Items from a data source
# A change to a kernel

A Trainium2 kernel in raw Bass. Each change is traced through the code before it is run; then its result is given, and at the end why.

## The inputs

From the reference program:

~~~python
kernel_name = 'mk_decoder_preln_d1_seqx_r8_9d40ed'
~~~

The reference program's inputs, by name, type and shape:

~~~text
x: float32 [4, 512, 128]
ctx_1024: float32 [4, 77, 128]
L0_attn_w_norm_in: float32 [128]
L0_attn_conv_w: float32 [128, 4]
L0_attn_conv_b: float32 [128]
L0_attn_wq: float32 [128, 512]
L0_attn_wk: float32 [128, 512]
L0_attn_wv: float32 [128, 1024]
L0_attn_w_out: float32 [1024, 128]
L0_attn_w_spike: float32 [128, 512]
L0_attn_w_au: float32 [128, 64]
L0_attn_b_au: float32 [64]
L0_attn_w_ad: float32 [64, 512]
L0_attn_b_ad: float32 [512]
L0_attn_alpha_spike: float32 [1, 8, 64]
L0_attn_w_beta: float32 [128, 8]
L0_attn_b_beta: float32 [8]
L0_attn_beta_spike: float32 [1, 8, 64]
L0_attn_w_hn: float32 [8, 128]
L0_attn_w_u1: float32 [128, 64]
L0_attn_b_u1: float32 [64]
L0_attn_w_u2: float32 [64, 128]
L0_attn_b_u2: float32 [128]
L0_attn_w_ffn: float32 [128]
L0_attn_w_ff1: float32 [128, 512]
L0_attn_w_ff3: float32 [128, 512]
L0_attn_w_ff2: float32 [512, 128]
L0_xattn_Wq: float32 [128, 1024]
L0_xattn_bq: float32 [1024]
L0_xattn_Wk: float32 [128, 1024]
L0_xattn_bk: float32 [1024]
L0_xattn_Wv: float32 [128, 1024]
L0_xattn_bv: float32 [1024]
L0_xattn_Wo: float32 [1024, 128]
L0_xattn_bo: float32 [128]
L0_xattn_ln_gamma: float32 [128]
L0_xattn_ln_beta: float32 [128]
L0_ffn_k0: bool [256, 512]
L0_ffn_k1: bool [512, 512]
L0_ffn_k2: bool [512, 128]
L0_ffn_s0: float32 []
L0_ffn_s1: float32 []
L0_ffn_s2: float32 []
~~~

» Task prompt
Whenever the string "inputs" shows up in a line of the entries, copy that line.

» Result for this task
## The inputs
The reference program's inputs, by name, type and shape:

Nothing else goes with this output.